13. Learned advocate Mr. Shah for the objector however, seriously contended that since the testator was signing all documents and was also functioning as member of the Panchayat, he would never have executed Will by putting thumb impression and therefore, the Will is got-up and fabricated. He also contended that two witnesses stated to be attesting witnesses are not examined and even the Notary is also not examined and person who is examined, named Umedbhai Vallabhbhai at Exh.14 was not attesting witness and therefore, execution of the Will cannot be said to have been proved.
14. At this stage, Section 63 of the Indian Succession Act, 1925, which provides for mode of execution of the Will, requires to be referred, which reads as under:-
63. Execution of unprivileged Wills.- Every testator, not being a soldier employed in an expedition or engaged in actual warfare, [or an airman so employed or engaged,] or a mariner at seal, shall execute his Will according to the following rules:-
(a) The testator shall sign or shall affix his mark to the Will, or it shall be signed by some other person in his presence and by his direction.
(b) The signature or mark of the testator, or the signature of the person signing for him, shall be so placed that it shall appear that it was intended thereby to give effect to the writing as a Will.
(c) The Will shall be attested by two or more witnesses, each of whom has seen the testator sign or affix his mark to the Will or has seen some other person sign the Will, in the presence and by the direction of the testator, or has received from testator a personal acknowledgment of his signature or mark, or the signature of such other person; and each of the witnesses shall sign the Will in the presence of the testator, but it shall not be necessary that more than one witness be present at the same time, and no particular form of attestation shall be necessary.

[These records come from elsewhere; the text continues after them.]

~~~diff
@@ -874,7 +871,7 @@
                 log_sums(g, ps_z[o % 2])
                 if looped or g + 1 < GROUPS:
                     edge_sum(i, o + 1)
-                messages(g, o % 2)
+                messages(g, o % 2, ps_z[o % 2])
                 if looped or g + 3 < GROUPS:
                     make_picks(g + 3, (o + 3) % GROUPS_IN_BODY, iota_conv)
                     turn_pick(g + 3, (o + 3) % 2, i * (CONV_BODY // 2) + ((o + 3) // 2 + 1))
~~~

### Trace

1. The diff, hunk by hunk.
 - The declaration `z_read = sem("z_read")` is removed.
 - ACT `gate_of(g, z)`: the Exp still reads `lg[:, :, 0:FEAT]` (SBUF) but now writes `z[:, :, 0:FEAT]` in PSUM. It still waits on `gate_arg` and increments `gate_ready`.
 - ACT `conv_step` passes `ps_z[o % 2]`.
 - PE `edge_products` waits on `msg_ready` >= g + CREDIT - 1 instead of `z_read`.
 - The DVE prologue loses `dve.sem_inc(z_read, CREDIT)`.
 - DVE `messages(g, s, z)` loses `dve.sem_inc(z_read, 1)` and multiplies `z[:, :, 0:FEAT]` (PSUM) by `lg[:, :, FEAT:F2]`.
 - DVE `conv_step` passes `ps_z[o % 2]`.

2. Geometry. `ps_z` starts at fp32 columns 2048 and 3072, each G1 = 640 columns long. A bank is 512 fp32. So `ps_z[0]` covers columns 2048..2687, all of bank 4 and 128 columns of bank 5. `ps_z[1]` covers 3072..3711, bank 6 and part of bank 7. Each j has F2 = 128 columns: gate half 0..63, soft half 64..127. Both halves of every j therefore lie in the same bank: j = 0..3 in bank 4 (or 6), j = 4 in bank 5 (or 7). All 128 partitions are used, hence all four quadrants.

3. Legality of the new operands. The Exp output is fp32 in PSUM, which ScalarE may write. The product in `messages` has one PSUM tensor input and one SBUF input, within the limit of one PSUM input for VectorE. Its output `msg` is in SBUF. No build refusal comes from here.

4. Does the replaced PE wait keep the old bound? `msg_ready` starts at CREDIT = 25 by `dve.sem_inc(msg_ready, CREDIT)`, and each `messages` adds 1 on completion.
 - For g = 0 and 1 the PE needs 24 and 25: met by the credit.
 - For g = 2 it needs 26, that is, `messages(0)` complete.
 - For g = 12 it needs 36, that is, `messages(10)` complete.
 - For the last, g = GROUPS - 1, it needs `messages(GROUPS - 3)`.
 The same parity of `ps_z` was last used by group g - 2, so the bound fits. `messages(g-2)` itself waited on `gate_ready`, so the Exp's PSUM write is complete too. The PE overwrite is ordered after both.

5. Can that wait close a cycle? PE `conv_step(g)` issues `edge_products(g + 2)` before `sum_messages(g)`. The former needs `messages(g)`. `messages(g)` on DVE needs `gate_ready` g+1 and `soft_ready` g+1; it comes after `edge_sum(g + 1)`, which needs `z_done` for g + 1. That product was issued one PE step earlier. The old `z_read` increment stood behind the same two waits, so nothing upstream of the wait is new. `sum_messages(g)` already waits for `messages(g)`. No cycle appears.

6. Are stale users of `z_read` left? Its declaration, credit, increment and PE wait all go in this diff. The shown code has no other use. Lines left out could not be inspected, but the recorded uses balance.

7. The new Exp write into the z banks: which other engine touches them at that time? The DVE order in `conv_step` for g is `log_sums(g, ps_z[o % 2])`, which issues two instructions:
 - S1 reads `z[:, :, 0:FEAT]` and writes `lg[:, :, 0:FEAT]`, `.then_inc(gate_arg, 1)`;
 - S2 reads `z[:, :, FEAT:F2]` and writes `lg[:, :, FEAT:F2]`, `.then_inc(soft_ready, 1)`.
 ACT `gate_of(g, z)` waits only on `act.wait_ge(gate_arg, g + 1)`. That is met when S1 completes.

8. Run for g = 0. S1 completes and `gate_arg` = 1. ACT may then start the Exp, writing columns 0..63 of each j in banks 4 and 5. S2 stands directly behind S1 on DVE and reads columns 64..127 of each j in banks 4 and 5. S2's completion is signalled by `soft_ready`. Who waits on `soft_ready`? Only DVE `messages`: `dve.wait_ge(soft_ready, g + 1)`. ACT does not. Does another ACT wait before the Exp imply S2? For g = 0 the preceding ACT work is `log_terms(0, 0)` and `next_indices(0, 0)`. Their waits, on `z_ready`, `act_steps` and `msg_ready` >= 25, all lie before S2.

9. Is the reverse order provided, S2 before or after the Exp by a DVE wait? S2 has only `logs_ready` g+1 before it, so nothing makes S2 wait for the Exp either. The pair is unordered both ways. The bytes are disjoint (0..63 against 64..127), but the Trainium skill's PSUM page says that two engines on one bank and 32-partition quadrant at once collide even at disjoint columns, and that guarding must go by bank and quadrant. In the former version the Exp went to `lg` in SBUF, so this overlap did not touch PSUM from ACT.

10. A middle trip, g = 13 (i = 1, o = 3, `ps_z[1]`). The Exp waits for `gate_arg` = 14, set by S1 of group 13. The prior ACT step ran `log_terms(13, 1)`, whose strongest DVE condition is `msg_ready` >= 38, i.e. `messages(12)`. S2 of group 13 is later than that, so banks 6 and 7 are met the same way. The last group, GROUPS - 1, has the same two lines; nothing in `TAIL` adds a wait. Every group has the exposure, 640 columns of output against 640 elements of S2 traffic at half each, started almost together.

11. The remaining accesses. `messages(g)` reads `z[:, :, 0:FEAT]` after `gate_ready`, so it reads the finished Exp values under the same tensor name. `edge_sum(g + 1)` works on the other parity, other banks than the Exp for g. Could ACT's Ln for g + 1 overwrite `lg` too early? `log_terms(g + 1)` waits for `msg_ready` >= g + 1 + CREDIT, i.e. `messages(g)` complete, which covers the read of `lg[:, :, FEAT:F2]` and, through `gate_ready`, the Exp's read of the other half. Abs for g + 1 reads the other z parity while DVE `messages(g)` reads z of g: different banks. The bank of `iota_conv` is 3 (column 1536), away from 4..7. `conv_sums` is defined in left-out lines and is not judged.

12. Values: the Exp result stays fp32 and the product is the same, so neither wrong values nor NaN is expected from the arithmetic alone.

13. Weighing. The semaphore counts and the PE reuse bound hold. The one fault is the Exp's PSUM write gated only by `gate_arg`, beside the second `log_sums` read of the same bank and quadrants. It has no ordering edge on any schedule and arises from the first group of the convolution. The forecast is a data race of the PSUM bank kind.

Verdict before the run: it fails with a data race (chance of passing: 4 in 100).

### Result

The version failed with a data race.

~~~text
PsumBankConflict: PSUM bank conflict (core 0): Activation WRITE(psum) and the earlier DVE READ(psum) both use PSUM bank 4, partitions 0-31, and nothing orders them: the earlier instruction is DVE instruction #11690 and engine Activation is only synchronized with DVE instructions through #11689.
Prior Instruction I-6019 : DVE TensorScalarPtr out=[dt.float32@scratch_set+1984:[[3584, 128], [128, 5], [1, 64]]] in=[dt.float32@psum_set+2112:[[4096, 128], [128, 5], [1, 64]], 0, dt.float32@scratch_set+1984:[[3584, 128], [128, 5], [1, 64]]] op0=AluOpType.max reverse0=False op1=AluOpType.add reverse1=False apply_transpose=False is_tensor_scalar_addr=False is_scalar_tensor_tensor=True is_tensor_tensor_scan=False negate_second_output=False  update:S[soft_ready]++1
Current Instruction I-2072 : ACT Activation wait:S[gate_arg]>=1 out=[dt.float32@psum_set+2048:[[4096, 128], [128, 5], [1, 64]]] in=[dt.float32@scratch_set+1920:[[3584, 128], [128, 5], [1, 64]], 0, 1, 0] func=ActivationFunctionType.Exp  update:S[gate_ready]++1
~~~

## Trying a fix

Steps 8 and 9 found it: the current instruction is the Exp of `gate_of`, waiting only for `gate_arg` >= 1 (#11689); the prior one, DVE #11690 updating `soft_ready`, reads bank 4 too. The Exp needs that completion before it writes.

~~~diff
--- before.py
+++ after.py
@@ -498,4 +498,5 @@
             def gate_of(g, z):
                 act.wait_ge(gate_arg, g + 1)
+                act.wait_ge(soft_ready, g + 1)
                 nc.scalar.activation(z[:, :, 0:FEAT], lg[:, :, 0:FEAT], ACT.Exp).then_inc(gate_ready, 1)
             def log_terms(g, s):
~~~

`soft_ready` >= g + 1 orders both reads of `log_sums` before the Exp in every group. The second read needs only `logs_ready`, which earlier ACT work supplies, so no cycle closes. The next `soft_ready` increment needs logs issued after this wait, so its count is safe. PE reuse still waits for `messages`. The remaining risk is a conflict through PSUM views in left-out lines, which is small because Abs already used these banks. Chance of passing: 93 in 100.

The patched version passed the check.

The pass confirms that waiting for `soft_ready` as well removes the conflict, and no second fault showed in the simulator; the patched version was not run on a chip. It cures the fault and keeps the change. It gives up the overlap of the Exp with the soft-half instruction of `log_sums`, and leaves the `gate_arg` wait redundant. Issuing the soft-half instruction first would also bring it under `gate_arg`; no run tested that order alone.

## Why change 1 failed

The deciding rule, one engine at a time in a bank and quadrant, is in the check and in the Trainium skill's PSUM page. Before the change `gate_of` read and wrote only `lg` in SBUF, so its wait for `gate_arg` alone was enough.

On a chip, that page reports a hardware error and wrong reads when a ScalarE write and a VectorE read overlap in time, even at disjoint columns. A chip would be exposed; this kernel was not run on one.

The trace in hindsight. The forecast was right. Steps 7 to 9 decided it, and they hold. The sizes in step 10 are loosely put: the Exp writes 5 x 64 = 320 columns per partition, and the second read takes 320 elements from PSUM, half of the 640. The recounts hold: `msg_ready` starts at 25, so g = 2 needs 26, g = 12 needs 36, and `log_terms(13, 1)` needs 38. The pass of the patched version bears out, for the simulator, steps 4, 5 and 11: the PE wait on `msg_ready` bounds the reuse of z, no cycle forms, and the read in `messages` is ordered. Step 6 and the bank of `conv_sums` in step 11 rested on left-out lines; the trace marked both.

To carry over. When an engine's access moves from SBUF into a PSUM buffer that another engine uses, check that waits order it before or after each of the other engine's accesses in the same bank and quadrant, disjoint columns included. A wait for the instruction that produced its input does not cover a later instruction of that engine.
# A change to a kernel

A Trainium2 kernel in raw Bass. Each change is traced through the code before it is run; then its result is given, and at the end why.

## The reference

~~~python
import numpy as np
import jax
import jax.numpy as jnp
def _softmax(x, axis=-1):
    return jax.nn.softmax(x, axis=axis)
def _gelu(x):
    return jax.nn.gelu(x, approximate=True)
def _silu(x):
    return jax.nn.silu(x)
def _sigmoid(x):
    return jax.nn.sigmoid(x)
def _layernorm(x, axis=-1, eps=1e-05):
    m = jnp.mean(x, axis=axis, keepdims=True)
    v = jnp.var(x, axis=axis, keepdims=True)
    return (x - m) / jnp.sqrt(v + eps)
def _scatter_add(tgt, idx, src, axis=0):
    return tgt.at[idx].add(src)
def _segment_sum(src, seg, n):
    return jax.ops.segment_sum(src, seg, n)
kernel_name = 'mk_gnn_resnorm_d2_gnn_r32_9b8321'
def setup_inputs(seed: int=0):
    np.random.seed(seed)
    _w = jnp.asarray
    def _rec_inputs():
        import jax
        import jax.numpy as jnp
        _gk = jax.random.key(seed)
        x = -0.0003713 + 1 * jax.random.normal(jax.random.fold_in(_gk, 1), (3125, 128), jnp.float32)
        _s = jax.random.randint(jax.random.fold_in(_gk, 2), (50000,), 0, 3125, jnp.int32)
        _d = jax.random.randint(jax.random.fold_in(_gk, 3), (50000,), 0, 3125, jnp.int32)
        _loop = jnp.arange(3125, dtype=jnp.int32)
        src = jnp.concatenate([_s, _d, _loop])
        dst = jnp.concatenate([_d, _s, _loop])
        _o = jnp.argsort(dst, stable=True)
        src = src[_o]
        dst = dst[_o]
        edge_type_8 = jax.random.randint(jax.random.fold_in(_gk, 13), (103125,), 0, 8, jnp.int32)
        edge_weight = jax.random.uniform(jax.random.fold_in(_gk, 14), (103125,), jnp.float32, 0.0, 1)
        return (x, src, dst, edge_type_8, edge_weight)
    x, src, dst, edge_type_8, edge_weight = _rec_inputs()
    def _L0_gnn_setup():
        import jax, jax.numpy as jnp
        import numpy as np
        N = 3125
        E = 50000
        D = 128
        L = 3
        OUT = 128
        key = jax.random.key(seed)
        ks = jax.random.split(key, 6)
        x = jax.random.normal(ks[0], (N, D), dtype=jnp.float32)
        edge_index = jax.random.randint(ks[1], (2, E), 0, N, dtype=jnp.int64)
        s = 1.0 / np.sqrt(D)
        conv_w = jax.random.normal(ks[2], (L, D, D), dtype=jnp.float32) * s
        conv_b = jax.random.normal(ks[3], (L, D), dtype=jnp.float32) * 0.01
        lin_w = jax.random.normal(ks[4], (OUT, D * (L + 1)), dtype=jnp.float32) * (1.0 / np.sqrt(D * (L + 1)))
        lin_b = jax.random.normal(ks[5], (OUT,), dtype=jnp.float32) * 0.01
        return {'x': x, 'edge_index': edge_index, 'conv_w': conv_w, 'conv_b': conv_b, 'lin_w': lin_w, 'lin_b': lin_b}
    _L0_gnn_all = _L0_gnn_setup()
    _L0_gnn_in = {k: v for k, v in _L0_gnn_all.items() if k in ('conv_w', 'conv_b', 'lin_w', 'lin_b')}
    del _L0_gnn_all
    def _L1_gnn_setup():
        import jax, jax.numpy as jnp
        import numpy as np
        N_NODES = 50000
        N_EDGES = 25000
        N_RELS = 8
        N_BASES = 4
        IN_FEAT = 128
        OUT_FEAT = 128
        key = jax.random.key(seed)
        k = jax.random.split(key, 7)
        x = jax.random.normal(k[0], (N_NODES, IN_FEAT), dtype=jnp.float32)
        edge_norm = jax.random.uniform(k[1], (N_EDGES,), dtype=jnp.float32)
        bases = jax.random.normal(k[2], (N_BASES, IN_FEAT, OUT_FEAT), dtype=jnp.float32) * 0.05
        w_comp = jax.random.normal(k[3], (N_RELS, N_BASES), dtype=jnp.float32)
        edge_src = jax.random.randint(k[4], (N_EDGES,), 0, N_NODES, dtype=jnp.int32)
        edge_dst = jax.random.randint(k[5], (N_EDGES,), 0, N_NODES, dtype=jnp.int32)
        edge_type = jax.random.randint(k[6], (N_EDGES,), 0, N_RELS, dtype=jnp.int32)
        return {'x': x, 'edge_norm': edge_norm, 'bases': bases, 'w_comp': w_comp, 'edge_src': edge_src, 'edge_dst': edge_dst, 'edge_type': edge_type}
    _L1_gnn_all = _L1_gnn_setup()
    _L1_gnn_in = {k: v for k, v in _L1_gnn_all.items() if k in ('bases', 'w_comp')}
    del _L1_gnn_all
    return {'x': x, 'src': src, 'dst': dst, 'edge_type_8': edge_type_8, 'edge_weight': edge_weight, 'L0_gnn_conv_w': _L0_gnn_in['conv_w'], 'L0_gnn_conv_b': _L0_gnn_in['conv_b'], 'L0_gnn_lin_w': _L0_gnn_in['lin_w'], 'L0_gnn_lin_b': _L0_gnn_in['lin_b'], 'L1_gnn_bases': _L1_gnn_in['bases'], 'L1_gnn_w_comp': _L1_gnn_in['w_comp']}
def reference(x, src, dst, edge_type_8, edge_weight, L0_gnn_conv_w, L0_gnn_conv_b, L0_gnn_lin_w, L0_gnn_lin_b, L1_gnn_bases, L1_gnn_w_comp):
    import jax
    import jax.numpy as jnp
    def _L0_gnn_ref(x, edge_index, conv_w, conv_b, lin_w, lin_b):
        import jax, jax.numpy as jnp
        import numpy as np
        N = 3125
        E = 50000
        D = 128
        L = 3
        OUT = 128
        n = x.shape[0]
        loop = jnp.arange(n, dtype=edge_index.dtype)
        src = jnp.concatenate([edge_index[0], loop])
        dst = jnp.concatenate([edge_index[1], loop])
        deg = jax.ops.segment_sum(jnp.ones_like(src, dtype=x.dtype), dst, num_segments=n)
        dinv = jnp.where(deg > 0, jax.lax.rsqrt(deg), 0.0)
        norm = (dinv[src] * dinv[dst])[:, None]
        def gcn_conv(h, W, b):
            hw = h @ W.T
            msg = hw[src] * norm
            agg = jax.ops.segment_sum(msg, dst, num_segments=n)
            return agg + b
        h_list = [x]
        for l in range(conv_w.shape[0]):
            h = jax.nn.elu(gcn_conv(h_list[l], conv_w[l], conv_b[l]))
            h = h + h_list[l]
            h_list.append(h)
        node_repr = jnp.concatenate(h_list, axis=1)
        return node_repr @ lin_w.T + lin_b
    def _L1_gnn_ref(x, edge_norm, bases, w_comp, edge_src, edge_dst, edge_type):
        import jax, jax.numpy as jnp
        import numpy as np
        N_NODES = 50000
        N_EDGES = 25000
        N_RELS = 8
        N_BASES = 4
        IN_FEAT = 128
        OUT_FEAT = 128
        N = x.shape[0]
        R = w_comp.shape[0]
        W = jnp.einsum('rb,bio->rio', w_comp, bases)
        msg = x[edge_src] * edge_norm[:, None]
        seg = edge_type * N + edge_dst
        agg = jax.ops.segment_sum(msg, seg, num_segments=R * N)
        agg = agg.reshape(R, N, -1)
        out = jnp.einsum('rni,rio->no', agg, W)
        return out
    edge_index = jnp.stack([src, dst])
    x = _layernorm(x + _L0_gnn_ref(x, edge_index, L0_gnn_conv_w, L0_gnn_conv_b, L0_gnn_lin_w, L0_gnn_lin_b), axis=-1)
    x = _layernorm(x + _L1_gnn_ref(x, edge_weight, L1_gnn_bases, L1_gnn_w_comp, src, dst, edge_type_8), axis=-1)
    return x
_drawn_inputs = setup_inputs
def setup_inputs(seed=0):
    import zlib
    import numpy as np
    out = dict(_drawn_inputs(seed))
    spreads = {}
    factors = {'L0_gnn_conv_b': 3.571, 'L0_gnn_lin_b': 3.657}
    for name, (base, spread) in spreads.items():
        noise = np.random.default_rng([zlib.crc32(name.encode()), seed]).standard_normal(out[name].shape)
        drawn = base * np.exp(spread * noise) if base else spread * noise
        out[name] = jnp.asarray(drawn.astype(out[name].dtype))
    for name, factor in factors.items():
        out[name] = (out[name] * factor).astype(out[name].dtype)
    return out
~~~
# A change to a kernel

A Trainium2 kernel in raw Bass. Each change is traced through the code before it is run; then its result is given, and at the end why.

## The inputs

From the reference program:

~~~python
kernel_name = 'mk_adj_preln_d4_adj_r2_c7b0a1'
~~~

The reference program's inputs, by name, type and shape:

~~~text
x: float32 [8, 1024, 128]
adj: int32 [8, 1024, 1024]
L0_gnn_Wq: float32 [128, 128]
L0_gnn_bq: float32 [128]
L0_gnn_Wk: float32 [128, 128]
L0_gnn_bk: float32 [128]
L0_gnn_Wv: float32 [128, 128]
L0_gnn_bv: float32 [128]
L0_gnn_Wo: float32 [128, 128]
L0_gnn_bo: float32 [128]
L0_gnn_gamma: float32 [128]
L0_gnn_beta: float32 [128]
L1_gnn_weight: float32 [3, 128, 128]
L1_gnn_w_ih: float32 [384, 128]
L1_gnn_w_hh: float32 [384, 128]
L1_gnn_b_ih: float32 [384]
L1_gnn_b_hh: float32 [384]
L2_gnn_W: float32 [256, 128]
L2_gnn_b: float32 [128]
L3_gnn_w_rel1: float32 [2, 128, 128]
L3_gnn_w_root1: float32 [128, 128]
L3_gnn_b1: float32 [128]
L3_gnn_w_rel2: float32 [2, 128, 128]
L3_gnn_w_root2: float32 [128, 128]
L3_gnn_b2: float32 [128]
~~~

Section 63 of the Indian Succession Act itself makes a provision that the testator shall sign or shall affix his mark to the Will. Therefore, even if the testator was in habit of putting signature, law permitted him to affix mark to the Will. However, usually, when a person who is in habit of putting his signature wherever required, is found to have put his thumb mark, it creates a suspicion in the mind of anybody and therefore, in given case, it becomes necessary to know the circumstances for which thumb impression is put by such person. It is undisputed fact that the testator on the date of execution of the Will was 75 years of age and his wife was 70 years of age. It has come in evidence that the testator had also undergone cataract operation. Therefore, in old age and with lack of vision in eyes, the testator if decided to put his thumb mark, it would not raise any suspicion against genuineness of the Will. Putting of thumb impression by testator was witnessed by three witnesses and the Notary, as could be found from the evidence of witness Umedbhai Vallabhbhai examined at Exh.14 by the applicants. Therefore, simply because the testator had put his thumb mark is no ground to doubt execution of the Will by the testator.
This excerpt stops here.